It (4) might be portable. (just copy the files) I might find out soon when I put up this other PC. I can "stick" it in there and see if it runs.

Reply to
jurb6006

"Minimum return"? That sure would be a very short-sighted view and a major marketing blunder. For me and many other engineers LTSpice is the core reason why we use rather expensive switcher chips from the former LTC and now AD. If I'd tally up the IC sales that this has triggered just from my designs we'd be talking seven digits and the profit margins on those chips are likely huge. I've used many of their chips for "off label" purposes and that would be nearly impossible without LTSPice.

Let's hope so, and that it will be done in the longterm.

--
Regards, Joerg 

http://www.analogconsultants.com/
Reply to
Joerg

Exactly. We use LTC parts because the models work.

LT Spice has probably sold 10 digits worth of parts. It likely contributed to ADI buying LTC. I assume Mike is rich, as he deserves to be.

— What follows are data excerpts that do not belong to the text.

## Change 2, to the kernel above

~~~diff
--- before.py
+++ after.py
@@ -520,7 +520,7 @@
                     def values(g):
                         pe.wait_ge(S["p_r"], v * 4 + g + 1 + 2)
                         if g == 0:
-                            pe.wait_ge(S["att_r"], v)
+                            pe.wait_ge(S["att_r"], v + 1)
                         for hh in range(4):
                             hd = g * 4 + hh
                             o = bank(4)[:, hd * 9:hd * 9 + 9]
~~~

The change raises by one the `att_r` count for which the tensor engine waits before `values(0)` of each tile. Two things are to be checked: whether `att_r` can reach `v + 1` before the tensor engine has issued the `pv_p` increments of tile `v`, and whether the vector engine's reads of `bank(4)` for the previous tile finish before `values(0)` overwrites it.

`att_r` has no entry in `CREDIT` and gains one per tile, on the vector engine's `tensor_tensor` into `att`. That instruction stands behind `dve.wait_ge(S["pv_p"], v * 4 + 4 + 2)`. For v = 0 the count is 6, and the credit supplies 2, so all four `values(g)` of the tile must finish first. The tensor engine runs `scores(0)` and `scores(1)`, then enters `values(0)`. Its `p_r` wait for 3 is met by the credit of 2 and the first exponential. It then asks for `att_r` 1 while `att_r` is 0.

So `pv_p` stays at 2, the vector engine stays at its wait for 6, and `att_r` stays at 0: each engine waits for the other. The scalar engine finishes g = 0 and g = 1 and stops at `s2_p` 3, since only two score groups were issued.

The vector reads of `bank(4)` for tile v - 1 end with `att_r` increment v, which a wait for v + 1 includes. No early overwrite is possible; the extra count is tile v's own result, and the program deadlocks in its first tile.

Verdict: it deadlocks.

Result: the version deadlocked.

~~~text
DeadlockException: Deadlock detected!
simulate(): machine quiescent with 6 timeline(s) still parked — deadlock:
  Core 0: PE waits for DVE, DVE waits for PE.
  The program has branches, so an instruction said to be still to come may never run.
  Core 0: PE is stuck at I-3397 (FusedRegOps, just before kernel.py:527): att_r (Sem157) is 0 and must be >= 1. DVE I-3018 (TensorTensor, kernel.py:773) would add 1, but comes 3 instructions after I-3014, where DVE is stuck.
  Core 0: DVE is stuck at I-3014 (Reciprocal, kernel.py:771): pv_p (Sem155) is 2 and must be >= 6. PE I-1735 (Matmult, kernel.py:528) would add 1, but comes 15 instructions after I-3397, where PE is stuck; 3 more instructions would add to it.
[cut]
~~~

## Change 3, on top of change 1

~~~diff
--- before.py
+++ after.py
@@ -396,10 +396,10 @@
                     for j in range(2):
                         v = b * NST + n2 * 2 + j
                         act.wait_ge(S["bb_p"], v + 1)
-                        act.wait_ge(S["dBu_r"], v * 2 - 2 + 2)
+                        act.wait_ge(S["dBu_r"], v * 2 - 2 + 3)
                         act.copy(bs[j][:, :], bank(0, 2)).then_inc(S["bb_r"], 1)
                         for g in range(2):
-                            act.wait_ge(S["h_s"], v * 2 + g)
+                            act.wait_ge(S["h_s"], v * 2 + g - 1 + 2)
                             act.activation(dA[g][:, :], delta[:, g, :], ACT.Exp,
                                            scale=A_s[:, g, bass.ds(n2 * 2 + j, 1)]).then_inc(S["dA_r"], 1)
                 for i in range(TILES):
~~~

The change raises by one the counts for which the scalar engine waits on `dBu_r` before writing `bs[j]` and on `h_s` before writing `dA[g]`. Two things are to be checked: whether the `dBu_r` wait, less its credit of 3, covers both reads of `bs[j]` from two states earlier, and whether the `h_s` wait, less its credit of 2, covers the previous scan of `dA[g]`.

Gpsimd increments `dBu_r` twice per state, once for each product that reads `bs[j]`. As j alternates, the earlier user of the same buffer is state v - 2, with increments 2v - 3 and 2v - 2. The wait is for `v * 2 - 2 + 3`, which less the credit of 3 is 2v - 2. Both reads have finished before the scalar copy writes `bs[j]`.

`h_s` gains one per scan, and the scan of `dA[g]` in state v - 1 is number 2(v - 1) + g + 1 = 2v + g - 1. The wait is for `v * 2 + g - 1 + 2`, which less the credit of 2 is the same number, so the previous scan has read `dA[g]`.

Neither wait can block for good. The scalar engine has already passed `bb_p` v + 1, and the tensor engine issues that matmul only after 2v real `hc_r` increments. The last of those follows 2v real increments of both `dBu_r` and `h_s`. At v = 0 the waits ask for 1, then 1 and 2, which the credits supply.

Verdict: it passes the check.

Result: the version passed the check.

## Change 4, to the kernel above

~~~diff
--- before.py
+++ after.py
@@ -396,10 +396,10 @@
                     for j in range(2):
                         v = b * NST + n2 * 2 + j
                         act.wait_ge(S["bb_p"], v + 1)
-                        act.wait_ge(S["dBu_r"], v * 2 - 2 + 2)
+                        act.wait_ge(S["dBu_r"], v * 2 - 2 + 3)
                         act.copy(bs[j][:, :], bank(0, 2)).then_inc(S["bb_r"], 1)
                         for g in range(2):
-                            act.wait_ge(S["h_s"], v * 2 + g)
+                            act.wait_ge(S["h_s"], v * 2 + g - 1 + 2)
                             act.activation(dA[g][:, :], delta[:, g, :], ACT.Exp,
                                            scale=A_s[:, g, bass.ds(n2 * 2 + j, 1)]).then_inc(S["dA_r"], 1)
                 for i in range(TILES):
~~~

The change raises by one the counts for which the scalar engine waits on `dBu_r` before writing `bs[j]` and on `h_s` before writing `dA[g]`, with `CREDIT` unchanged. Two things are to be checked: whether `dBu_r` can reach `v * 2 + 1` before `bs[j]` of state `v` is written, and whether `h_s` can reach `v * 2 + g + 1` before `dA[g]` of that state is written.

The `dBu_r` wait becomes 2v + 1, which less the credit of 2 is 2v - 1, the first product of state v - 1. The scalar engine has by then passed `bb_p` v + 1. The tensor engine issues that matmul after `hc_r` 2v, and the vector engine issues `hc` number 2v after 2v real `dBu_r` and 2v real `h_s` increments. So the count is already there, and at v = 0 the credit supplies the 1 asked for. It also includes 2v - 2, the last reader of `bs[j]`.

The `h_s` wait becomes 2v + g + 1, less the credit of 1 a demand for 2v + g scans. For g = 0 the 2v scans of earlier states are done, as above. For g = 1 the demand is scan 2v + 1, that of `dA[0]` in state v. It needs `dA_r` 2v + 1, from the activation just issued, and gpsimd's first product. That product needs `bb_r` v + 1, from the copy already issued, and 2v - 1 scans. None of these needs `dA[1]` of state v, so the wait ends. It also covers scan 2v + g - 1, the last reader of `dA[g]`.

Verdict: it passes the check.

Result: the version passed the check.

I've been told that the model dev group has been "rearranged" lately, which is why I have LTM8078s and eval boards but no Spice model.

Pity, I could do some tricky fun stuff with that part.

--

John Larkin         Highland Technology, Inc 
picosecond timing   precision measurement  

jlarkin att highlandtechnology dott com 
http://www.highlandtechnology.com
Reply to
John Larkin

Yes, I fully agree. He made LTC more money than dozens of top sales engineers together.

It is sad that Mike is leaving but all good things eventually come to an end. AD might not have Mike anymore but we still have Helmut.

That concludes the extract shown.